I have seen a paper in which the authors fed a standard avalanche diode with a normal DC Bias for avalanche breakdown, and added a RF injected signal at e.g. 50 GHz. Upon using a high-pass filter at output, they claimed to achieve a higher ENR at 100 GHz.
So far I know there is an UK company still making gas-discharge noise tubes up to 140 GHz. I wonder if there is any other method to generate a reasonable ENR for >90 GHz.
 

Yes, I know several methods how to generate signals or noise at >90 GHz.
The problem is that by using multipliers (US Patent of 1993) or upconverters introduces many uncertainties and the resulting ENR is rarely as good as 13-15 dB used < 90 GHz.
We have used gas-discharge tubes with ENR ~ 15 dB for many years, but they are not too practical now. You need several kV to kick-on the tube, and several Watts to run it.
The people working in THz range use either frequency multipliers or beating two laser signals in a non-linear device. Both have a low efficiency and output power.

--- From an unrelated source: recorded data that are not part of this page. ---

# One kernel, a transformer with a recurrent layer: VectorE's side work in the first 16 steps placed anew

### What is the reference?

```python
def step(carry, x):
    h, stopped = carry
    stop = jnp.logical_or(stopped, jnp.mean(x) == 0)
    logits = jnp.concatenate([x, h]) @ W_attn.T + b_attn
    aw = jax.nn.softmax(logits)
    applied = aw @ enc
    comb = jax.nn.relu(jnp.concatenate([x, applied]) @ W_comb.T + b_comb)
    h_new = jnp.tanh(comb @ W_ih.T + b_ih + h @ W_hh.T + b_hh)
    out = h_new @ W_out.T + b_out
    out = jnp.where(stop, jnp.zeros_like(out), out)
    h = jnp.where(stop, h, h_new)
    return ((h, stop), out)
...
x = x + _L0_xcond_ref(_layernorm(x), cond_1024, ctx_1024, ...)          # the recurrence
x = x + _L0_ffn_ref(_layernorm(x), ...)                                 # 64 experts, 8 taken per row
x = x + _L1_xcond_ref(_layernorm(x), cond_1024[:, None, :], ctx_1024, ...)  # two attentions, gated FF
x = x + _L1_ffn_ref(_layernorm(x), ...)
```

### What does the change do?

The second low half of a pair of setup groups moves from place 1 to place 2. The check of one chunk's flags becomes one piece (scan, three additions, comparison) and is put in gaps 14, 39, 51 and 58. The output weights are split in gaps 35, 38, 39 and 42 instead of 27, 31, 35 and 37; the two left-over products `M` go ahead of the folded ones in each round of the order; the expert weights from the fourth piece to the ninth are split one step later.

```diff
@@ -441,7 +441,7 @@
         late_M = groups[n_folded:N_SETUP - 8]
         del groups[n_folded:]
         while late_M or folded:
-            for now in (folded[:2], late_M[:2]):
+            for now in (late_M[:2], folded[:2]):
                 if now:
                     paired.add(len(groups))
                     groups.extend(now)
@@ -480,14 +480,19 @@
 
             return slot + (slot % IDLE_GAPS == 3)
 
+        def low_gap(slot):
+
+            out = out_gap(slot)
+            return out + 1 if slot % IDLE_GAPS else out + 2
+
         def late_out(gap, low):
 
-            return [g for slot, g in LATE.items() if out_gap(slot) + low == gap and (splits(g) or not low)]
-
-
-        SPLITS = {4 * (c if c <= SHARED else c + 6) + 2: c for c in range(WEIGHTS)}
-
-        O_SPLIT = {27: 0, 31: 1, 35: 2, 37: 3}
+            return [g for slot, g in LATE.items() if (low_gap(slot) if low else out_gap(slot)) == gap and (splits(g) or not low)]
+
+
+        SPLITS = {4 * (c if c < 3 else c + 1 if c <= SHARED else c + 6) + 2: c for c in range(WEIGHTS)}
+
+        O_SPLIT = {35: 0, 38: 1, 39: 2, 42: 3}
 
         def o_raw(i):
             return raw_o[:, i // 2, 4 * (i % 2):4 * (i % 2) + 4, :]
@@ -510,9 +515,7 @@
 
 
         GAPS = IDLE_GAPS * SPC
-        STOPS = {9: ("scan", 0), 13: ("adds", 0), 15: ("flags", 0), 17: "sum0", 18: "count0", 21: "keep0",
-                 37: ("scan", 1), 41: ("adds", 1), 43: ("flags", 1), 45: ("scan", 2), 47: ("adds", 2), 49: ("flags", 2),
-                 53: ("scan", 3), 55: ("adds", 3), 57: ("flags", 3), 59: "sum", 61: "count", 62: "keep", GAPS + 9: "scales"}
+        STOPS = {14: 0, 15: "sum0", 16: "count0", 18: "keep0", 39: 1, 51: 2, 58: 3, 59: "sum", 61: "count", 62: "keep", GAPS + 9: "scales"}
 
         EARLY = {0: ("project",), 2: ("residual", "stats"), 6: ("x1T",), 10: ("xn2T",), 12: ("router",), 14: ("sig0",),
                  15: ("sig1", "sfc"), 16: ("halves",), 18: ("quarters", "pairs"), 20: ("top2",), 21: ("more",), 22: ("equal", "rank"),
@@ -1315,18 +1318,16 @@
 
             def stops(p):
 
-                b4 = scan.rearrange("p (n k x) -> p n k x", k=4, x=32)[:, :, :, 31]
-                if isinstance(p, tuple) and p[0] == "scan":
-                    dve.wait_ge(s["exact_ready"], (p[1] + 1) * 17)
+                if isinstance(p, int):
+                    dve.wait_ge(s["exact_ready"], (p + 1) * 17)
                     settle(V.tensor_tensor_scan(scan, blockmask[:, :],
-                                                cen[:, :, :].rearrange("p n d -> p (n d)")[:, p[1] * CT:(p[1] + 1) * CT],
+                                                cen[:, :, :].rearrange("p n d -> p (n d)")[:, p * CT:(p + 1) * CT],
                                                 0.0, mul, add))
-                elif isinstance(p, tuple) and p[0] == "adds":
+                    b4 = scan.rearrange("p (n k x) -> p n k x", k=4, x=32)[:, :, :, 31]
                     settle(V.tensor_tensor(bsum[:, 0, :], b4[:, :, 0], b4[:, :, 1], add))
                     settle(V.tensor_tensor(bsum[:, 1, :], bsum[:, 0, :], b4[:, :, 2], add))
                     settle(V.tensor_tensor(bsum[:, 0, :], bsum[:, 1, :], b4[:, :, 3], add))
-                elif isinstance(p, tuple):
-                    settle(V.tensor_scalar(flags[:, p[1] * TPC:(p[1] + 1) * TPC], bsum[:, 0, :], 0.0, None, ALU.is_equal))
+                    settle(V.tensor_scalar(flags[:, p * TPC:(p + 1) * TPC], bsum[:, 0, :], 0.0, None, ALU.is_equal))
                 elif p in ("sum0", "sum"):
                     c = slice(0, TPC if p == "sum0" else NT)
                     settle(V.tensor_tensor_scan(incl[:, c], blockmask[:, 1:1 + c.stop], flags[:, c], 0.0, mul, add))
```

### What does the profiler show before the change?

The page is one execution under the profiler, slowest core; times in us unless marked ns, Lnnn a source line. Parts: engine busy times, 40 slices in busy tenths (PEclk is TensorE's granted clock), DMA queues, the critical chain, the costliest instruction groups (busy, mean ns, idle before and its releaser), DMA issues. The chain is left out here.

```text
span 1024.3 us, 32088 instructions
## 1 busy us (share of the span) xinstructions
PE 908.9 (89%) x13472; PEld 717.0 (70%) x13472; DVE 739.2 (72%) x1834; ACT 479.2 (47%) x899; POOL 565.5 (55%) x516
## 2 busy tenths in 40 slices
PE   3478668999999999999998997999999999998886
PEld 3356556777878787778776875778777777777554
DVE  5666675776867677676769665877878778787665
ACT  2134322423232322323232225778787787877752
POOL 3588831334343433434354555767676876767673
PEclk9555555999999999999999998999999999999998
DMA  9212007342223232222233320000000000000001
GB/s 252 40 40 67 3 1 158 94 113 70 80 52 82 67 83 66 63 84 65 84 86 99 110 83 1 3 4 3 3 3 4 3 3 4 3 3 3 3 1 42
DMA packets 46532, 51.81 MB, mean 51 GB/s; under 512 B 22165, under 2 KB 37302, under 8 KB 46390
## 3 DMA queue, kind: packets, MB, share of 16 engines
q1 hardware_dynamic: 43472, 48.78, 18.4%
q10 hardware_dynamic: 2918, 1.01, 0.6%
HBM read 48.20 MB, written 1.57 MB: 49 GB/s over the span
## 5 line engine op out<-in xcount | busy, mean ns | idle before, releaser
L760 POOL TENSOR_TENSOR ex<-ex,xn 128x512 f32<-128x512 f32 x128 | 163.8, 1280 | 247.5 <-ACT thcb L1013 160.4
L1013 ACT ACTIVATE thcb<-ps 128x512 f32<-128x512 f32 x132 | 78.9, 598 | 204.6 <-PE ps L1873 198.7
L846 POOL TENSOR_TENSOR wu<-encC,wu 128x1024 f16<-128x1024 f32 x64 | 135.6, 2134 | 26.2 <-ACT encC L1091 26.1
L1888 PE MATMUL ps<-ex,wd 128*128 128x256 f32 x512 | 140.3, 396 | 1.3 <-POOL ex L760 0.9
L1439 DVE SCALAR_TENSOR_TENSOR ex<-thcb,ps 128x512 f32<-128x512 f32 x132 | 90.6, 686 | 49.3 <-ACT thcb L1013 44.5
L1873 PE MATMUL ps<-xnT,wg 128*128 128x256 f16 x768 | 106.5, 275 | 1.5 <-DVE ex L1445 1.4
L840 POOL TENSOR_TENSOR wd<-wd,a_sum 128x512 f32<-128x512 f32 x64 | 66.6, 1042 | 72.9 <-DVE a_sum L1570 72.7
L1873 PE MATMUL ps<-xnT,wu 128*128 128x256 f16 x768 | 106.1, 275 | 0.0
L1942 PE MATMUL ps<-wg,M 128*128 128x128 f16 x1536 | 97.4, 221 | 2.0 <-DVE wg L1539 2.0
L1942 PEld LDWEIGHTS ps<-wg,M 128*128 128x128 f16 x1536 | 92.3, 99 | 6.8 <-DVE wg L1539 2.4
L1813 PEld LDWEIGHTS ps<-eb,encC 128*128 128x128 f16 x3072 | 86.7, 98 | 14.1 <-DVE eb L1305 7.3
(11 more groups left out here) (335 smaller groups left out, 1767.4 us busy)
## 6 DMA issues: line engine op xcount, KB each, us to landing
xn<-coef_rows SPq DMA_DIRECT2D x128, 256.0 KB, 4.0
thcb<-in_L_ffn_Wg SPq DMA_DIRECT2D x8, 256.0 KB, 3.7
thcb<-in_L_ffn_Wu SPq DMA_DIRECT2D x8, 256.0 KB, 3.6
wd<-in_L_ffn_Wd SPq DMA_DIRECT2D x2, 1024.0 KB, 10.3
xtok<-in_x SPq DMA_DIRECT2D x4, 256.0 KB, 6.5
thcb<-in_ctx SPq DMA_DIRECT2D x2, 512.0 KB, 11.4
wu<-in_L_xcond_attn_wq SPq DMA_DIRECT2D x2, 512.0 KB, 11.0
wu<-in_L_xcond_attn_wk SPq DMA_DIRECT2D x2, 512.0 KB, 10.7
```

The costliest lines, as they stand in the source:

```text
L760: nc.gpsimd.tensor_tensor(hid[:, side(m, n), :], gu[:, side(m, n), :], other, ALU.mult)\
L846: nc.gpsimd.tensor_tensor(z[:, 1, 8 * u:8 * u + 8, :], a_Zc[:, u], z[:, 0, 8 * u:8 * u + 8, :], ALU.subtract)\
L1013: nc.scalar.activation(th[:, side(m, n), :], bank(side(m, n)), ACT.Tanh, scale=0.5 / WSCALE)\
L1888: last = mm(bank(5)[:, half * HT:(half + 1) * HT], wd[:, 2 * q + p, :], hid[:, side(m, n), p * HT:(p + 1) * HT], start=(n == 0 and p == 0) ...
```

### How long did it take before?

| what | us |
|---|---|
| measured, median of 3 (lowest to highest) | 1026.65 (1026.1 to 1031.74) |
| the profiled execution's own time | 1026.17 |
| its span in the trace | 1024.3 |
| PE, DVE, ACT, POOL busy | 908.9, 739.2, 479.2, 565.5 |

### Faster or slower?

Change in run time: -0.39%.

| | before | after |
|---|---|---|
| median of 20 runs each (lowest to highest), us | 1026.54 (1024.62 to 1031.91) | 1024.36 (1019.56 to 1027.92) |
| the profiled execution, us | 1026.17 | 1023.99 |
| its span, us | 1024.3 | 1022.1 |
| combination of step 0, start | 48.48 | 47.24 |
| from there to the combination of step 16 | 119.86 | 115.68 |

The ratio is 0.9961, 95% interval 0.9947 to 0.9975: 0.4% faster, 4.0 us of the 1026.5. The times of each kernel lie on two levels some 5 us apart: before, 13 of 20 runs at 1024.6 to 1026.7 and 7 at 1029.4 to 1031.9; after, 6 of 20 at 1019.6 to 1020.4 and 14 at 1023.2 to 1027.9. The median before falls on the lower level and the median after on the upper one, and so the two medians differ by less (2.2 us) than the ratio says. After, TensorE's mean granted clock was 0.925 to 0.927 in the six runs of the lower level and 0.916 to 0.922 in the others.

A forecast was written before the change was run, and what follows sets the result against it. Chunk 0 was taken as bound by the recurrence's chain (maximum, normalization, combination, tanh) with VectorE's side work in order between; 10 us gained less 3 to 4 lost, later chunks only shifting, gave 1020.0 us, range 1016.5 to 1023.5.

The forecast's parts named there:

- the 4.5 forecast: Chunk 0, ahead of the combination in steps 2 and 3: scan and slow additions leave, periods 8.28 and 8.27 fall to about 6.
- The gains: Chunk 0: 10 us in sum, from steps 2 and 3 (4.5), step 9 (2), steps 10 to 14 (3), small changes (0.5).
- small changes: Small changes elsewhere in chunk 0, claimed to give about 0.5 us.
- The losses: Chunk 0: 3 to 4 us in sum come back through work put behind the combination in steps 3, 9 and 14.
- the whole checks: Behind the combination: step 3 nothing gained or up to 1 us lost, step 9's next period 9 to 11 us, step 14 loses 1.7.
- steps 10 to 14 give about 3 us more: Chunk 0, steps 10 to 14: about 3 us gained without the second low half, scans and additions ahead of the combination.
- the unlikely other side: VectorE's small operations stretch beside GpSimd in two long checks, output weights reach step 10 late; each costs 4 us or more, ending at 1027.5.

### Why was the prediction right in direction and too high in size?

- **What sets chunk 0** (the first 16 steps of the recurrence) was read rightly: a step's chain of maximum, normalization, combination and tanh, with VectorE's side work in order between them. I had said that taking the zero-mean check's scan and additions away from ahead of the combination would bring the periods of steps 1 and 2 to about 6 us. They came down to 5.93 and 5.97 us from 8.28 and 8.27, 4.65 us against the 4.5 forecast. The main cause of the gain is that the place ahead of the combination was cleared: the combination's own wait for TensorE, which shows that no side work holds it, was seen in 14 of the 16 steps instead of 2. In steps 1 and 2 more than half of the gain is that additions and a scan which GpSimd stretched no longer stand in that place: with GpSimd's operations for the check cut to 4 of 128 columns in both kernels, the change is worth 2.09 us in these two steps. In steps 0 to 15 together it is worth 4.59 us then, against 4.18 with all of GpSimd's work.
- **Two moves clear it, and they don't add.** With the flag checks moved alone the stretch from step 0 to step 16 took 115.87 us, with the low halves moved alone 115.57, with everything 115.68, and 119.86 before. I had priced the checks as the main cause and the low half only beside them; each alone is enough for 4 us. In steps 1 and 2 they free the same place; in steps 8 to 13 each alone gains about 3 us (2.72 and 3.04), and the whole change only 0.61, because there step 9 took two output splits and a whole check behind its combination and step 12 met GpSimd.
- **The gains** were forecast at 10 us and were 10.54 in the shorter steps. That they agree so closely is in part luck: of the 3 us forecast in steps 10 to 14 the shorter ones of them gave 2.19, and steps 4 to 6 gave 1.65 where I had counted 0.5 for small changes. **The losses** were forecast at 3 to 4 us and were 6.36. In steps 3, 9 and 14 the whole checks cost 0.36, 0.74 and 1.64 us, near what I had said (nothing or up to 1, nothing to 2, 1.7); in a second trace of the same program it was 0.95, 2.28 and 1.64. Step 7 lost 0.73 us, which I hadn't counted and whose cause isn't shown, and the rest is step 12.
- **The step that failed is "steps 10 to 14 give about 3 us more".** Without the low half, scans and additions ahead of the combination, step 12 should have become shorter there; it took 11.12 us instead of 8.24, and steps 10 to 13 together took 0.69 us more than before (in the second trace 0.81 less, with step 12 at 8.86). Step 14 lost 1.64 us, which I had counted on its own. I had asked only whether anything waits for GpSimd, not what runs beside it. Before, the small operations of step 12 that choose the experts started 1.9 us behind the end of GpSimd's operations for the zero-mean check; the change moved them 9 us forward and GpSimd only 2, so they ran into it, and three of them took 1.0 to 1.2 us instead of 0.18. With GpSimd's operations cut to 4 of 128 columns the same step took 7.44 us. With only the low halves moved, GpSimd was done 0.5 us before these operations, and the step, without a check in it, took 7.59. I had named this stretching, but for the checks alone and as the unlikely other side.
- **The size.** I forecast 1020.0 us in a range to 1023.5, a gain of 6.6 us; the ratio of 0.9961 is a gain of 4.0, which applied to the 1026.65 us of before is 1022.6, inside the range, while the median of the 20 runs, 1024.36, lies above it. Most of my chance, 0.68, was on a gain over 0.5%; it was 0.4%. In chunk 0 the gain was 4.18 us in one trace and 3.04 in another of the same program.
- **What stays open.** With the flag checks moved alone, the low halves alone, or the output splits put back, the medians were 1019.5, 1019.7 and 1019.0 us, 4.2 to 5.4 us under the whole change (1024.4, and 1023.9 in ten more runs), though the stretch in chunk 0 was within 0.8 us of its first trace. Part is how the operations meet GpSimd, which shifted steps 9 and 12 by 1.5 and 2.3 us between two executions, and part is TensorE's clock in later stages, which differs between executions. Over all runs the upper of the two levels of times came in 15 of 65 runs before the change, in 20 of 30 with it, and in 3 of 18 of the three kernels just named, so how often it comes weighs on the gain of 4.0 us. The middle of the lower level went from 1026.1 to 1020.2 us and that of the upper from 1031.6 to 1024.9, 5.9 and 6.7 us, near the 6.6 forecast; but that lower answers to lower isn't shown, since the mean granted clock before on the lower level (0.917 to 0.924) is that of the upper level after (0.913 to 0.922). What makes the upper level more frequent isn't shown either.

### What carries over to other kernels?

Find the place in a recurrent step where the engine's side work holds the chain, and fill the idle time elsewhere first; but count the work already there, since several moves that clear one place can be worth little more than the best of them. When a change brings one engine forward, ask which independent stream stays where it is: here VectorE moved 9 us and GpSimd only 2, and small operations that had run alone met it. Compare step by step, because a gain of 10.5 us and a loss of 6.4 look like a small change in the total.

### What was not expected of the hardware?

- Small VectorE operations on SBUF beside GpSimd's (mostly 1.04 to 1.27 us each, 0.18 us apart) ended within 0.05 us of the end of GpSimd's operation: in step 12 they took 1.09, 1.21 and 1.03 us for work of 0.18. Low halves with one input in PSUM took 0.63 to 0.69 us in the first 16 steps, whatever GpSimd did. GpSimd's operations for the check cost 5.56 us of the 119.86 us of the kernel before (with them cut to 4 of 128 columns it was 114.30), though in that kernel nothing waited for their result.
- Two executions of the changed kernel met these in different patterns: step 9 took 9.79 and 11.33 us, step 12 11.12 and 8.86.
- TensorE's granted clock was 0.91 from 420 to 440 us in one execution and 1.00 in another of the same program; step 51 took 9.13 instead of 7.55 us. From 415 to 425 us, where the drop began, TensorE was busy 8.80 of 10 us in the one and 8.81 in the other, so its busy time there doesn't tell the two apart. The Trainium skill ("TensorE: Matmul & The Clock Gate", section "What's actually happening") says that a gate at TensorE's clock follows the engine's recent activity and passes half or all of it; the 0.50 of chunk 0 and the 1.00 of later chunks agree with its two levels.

---------- Post added at 20:15 ---------- Previous post was at 20:09 ----------

To Lurchman:

I am afraid you have confused two quite different problems: we have discussed noise sources with ENR>13 dB suitable for >90 GHz noise measurement.
The NIST paper of 2002 refers to the correlation measurement of AM and PM noise in oscillators. This is completely different issue.
By the way, I invented the described correlation method in 1966 (M.S.thesis, CVUT, Prage, CZ) two years before Litton patented it in the U.S.
 

Jiripolivka,

I mentioned upconverting a noise source which can be done by beating an oscilator with your hot/cold nois source.

I further mentioned that there might be a need to calibrate it which is what the NISt paper is partly about (and the reason I remember the 1801 paper is the number is the same as an early CPU = worked on which was the only "space ready" one of it's time).

Now I don't know what method you use for calibrating a noise source when you have to "roll your own" equipment at a frequency above any available test equipment and I actually would be interested to know which method you would prefer.

But one method is using a linear downconverter and true RMS reading meter and direct comparison to a known source if you have one. But if you don't have a known source you have to know what your downconverter behaviour is for a sanity check and you have to be able in turn to measure such things as it's oscillator quality.
 

At Spacek Labs. we calibrate our noise sources and low-noise receivers up to 110 GHz using a liquid-nitrogen-cooled load. Such device radiates exactly 77 Kelvins as we live at the Pacific shore. I do not think there is a more accurate noise-temperature source.

With Sergio we were discussing the problem that >90 GHz, finding a noise source with ENR>10 dB (comparable to the old gas-discharge tubes) is difficult.
Upconverting lower-frequency noise spectrum is possible as well as frequency multipliers, but the stability of such ENR is a problem as well as achieving ENR >10 dB.

The 2002 IEEE paper by NIST authors refers to a completely different problem, measuring AM and PM noise in oscillators.